* Action item: Among the entries that follow, find every line with the word "waited" and copy it.

* Data for processing:
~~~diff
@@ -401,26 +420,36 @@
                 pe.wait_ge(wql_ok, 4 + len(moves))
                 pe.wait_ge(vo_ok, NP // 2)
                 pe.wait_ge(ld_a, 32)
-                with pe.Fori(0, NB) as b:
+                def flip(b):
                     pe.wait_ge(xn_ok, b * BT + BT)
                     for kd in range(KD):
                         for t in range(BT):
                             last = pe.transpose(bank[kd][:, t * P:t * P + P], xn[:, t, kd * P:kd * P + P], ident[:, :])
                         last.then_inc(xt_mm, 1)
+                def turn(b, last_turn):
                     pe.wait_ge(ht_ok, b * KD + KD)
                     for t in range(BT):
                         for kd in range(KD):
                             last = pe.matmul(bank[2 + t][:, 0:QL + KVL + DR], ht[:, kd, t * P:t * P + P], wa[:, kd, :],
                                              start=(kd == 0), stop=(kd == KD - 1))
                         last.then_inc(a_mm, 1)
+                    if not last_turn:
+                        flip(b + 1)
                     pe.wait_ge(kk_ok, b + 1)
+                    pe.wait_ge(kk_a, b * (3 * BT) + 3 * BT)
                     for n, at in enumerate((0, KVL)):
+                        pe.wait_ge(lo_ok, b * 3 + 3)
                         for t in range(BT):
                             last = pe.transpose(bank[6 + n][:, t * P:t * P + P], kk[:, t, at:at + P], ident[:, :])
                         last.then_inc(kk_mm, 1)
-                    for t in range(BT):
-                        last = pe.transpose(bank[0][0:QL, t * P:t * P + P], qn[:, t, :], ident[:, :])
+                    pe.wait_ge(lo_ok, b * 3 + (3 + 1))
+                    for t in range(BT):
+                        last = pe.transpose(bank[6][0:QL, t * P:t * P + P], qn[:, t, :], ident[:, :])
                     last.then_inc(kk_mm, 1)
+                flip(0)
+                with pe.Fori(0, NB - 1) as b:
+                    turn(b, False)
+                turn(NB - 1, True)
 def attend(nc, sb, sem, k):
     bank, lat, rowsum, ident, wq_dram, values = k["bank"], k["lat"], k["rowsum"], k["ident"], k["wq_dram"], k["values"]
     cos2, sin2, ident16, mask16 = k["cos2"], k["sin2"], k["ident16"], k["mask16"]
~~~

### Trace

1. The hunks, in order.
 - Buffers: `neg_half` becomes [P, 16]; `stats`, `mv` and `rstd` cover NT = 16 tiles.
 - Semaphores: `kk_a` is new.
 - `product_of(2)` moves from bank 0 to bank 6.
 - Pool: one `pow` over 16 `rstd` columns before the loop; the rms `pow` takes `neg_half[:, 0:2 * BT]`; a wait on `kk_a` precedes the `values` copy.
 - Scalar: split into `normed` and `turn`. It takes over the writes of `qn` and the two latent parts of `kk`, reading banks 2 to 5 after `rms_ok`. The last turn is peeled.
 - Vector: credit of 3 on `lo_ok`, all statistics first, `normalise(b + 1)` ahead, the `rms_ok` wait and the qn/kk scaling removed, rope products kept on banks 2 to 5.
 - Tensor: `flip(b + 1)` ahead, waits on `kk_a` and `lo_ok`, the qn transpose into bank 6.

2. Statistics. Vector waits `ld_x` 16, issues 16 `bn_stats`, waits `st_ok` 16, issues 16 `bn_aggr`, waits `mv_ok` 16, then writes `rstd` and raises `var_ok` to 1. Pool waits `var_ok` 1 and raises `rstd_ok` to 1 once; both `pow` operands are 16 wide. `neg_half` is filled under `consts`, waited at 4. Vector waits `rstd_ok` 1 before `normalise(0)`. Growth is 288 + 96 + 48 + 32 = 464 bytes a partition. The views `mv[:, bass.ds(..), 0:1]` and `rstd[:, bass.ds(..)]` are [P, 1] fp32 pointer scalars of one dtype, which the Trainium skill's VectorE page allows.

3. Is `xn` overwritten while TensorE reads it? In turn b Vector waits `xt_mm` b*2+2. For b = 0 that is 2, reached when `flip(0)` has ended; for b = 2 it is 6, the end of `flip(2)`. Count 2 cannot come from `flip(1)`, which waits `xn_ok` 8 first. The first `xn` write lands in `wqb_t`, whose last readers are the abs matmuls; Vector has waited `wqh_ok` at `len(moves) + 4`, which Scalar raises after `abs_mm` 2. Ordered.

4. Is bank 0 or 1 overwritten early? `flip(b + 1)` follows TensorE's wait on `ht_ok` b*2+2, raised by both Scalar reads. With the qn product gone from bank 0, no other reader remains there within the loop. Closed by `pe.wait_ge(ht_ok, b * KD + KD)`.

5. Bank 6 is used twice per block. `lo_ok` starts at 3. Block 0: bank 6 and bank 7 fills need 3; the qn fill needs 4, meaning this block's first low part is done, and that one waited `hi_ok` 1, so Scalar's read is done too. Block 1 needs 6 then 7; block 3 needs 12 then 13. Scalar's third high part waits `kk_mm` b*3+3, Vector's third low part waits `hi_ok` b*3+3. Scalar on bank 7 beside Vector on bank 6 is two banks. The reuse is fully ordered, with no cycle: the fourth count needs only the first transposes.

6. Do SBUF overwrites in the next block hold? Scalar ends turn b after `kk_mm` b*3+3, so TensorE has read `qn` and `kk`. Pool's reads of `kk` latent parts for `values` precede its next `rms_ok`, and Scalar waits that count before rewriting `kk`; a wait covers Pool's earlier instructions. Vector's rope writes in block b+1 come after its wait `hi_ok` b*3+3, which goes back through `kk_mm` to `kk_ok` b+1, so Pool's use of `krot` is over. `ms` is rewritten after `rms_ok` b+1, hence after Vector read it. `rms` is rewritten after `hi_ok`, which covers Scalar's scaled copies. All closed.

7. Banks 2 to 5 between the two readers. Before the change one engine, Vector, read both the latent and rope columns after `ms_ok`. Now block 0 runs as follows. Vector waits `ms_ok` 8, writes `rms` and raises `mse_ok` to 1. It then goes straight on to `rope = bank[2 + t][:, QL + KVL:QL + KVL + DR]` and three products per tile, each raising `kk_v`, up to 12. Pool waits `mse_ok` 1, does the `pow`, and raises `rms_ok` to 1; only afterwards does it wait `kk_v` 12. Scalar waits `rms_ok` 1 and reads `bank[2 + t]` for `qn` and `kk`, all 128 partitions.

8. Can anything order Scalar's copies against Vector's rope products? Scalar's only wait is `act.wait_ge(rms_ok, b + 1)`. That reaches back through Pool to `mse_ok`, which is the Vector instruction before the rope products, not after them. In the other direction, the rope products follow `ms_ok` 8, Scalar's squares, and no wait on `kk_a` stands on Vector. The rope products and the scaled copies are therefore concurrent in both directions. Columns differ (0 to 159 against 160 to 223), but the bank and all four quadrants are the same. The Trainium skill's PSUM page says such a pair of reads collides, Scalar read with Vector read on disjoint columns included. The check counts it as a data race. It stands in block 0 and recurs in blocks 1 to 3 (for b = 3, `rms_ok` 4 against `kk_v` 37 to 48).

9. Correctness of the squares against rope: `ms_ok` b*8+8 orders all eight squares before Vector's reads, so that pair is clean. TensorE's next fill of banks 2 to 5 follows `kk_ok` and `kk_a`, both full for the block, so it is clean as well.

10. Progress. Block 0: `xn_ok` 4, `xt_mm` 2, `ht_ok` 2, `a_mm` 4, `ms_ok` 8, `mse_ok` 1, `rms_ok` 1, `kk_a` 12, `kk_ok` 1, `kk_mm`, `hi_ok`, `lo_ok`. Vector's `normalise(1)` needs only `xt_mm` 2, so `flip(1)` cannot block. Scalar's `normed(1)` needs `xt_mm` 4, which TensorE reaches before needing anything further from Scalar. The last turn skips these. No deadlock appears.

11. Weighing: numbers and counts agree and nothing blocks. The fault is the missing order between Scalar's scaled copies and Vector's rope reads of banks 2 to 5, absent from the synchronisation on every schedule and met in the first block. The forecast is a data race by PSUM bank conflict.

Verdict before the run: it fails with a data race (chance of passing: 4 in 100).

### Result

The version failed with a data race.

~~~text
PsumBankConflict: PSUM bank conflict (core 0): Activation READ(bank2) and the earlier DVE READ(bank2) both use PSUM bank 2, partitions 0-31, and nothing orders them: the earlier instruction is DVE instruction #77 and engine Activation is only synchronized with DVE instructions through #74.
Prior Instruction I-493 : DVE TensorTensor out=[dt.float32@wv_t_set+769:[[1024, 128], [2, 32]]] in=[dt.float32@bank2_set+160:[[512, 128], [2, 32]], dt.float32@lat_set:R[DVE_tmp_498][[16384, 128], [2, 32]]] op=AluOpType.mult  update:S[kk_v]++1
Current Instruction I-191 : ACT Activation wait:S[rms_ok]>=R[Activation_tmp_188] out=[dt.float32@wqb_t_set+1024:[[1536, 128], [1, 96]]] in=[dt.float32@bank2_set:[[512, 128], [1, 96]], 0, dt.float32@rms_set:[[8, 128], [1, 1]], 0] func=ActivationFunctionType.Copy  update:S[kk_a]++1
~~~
---
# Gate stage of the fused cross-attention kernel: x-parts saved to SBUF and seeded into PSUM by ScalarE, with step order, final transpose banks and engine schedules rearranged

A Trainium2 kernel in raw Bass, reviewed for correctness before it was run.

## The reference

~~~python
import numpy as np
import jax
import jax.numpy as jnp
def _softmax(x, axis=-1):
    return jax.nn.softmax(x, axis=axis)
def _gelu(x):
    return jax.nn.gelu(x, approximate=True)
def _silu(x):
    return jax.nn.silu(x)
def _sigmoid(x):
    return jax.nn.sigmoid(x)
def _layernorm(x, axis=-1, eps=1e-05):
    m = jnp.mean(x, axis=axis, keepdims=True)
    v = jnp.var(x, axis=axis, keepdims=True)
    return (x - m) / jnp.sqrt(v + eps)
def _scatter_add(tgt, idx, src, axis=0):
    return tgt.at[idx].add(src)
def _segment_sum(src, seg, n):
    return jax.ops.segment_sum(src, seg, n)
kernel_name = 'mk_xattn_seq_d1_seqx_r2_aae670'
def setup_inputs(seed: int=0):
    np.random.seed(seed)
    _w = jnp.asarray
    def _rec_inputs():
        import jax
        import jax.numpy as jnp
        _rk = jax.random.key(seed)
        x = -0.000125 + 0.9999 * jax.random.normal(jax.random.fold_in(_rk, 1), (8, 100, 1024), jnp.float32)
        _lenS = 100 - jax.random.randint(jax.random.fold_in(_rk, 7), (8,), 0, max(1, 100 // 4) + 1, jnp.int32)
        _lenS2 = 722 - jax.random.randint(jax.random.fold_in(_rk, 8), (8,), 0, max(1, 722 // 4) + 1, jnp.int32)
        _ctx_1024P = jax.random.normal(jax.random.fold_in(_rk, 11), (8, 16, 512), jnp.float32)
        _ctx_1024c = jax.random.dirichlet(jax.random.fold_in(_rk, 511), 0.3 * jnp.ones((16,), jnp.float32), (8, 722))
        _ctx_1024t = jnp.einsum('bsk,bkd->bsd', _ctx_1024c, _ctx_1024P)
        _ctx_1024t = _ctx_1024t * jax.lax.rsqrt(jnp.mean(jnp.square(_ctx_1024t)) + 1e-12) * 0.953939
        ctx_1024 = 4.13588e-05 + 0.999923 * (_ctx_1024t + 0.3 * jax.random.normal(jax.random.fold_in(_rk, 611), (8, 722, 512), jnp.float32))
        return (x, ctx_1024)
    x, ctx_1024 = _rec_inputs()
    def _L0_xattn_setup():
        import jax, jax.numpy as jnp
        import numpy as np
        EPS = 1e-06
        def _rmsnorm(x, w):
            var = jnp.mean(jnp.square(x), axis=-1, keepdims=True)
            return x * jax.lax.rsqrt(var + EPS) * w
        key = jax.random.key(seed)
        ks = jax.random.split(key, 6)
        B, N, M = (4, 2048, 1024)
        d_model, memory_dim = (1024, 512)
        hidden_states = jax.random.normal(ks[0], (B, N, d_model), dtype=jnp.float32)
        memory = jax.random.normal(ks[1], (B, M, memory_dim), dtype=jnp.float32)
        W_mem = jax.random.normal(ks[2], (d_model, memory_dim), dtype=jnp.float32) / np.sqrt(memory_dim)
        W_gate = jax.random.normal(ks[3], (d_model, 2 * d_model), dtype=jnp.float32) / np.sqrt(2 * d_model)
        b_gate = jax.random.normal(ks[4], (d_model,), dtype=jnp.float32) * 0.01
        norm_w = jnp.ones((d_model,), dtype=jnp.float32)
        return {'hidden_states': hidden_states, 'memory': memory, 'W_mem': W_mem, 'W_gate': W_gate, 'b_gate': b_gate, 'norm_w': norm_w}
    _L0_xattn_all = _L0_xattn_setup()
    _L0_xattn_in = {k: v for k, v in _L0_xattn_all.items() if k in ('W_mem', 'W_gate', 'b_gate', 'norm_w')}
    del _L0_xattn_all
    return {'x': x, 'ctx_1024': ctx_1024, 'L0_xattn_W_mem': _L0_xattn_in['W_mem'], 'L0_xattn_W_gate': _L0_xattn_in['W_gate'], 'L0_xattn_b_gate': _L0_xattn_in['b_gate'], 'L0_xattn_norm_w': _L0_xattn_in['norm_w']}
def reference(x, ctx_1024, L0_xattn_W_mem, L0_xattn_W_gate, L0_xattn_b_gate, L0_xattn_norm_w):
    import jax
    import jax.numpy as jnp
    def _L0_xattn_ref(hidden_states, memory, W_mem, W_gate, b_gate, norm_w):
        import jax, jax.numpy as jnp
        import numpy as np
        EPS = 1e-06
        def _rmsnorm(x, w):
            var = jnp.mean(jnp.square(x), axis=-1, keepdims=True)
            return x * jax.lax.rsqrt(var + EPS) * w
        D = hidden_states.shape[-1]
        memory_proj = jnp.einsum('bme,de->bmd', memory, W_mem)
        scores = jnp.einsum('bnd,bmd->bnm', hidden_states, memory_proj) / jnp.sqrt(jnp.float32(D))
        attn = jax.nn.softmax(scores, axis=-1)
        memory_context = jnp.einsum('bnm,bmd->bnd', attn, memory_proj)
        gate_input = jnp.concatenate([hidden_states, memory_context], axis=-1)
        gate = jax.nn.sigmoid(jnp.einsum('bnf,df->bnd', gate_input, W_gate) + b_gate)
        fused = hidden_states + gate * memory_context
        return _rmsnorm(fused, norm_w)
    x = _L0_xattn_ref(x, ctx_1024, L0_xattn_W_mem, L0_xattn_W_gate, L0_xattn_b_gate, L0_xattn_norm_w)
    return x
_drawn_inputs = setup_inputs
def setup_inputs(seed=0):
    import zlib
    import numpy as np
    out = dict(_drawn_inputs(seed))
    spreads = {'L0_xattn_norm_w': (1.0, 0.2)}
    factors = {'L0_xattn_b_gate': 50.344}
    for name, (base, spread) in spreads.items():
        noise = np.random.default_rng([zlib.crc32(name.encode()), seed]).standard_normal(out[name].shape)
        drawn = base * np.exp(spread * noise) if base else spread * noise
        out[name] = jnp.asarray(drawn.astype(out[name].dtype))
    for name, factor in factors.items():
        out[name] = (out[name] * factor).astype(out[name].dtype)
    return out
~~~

* Output of the task:
2. Statistics. Vector waits `ld_x` 16, issues 16 `bn_stats`, waits `st_ok` 16, issues 16 `bn_aggr`, waits `mv_ok` 16, then writes `rstd` and raises `var_ok` to 1. Pool waits `var_ok` 1 and raises `rstd_ok` to 1 once; both `pow` operands are 16 wide. `neg_half` is filled under `consts`, waited at 4. Vector waits `rstd_ok` 1 before `normalise(0)`. Growth is 288 + 96 + 48 + 32 = 464 bytes a partition. The views `mv[:, bass.ds(..), 0:1]` and `rstd[:, bass.ds(..)]` are [P, 1] fp32 pointer scalars of one dtype, which the Trainium skill's VectorE page allows.
3. Is `xn` overwritten while TensorE reads it? In turn b Vector waits `xt_mm` b*2+2. For b = 0 that is 2, reached when `flip(0)` has ended; for b = 2 it is 6, the end of `flip(2)`. Count 2 cannot come from `flip(1)`, which waits `xn_ok` 8 first. The first `xn` write lands in `wqb_t`, whose last readers are the abs matmuls; Vector has waited `wqh_ok` at `len(moves) + 4`, which Scalar raises after `abs_mm` 2. Ordered.
5. Bank 6 is used twice per block. `lo_ok` starts at 3. Block 0: bank 6 and bank 7 fills need 3; the qn fill needs 4, meaning this block's first low part is done, and that one waited `hi_ok` 1, so Scalar's read is done too. Block 1 needs 6 then 7; block 3 needs 12 then 13. Scalar's third high part waits `kk_mm` b*3+3, Vector's third low part waits `hi_ok` b*3+3. Scalar on bank 7 beside Vector on bank 6 is two banks. The reuse is fully ordered, with no cycle: the fourth count needs only the first transposes.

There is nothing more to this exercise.